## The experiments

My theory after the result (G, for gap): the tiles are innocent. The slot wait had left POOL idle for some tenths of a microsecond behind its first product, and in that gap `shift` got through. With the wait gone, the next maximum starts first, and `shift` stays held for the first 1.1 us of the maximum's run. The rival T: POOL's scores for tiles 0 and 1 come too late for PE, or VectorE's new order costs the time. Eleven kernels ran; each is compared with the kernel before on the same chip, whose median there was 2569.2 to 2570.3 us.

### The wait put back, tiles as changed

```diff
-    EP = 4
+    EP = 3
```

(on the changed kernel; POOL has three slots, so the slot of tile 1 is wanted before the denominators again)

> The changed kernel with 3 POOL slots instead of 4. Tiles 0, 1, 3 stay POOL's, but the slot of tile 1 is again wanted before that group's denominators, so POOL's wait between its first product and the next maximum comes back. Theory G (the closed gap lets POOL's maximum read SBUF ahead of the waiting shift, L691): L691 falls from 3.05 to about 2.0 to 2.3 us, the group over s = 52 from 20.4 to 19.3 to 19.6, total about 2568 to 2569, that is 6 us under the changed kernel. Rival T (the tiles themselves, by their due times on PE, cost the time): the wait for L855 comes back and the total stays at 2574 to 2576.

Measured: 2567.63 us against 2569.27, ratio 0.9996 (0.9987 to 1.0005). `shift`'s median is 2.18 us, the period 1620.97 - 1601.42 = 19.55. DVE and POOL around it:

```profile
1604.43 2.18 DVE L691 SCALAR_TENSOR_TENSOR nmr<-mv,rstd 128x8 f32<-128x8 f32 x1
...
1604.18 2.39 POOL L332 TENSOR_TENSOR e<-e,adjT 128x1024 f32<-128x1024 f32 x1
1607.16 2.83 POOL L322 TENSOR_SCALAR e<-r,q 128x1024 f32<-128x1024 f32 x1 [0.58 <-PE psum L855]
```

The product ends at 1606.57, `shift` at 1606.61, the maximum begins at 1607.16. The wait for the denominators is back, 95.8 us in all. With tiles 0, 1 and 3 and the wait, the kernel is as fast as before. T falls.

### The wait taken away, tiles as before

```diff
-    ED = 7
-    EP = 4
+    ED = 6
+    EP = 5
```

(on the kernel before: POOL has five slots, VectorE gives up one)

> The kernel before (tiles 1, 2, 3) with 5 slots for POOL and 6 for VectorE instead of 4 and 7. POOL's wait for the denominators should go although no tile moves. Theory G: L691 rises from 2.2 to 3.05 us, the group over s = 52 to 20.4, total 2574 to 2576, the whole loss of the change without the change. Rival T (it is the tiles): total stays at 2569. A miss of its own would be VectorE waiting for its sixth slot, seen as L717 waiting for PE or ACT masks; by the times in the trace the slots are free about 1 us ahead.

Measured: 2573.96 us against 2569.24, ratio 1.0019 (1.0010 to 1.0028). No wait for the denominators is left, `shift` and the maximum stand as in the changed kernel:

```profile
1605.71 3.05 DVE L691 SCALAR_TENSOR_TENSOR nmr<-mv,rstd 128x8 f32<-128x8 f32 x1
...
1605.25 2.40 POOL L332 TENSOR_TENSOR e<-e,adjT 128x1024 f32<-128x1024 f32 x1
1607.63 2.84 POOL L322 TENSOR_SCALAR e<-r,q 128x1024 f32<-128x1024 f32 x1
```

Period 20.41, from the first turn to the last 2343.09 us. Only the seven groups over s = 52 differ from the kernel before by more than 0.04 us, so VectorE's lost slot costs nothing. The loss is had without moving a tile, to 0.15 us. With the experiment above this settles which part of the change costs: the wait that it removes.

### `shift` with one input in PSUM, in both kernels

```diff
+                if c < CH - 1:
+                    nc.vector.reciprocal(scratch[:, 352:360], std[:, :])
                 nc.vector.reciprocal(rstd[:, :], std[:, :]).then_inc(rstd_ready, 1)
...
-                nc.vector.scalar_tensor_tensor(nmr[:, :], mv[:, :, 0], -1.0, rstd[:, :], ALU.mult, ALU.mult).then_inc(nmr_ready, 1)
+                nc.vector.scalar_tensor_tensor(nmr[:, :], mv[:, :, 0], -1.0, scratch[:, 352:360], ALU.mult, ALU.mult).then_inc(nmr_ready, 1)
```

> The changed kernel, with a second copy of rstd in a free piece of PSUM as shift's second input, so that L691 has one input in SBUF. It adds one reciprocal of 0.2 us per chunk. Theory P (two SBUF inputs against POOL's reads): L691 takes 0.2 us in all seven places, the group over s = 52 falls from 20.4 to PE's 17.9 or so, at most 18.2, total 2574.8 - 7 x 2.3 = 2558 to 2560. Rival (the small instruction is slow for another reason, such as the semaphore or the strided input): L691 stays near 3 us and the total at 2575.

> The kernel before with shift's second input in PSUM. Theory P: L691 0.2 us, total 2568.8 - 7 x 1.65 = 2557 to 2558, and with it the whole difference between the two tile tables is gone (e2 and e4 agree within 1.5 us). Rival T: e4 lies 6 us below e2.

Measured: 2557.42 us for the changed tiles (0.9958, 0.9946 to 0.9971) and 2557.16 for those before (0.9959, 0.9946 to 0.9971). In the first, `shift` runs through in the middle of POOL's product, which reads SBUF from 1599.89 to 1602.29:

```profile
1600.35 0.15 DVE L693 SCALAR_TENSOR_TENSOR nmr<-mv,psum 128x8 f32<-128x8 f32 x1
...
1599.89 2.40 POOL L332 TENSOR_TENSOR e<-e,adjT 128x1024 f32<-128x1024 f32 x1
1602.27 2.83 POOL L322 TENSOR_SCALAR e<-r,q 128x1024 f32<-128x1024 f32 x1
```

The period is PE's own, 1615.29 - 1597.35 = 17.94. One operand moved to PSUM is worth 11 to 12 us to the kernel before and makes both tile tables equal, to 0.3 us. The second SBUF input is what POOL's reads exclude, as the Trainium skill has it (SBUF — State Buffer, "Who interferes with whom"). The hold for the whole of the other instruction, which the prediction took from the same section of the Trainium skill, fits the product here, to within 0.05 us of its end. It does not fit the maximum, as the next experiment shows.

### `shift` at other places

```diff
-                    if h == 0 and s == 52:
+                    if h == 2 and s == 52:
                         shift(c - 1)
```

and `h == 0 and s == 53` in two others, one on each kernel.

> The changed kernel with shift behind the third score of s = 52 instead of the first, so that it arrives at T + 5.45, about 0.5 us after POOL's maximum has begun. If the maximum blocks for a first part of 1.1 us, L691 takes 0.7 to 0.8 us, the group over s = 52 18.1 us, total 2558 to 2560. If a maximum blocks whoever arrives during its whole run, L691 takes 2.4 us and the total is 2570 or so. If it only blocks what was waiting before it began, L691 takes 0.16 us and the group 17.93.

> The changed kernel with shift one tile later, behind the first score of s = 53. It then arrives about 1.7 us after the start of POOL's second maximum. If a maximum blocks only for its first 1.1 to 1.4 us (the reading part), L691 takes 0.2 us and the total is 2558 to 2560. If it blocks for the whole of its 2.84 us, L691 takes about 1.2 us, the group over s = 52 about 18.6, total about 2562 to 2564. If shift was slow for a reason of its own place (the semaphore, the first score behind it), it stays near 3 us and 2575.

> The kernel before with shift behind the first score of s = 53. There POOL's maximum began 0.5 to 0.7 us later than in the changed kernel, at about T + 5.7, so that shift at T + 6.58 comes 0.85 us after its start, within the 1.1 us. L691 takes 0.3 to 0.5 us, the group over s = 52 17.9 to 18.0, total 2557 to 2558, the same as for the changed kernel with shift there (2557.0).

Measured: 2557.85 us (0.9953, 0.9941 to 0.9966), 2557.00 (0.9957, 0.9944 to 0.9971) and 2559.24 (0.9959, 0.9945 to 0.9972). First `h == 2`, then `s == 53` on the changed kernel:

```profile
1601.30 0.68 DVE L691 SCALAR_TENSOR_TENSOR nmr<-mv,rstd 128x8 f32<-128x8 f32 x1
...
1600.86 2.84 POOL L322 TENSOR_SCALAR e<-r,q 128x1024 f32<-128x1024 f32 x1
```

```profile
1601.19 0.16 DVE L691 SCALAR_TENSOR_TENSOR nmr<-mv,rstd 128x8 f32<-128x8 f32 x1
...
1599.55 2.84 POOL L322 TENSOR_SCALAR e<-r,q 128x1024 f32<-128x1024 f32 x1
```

What to do:
Show me all lines in the records that contain "than".

Result for this exercise:
Period 20.41, from the first turn to the last 2343.09 us. Only the seven groups over s = 52 differ from the kernel before by more than 0.04 us, so VectorE's lost slot costs nothing. The loss is had without moving a tile, to 0.15 us. With the experiment above this settles which part of the change costs: the wait that it removes.
> The kernel before with shift behind the first score of s = 53. There POOL's maximum began 0.5 to 0.7 us later than in the changed kernel, at about T + 5.7, so that shift at T + 6.58 comes 0.85 us after its start, within the 1.1 us. L691 takes 0.3 to 0.5 us, the group over s = 52 17.9 to 18.0, total 2557 to 2558, the same as for the changed kernel with shift there (2557.0).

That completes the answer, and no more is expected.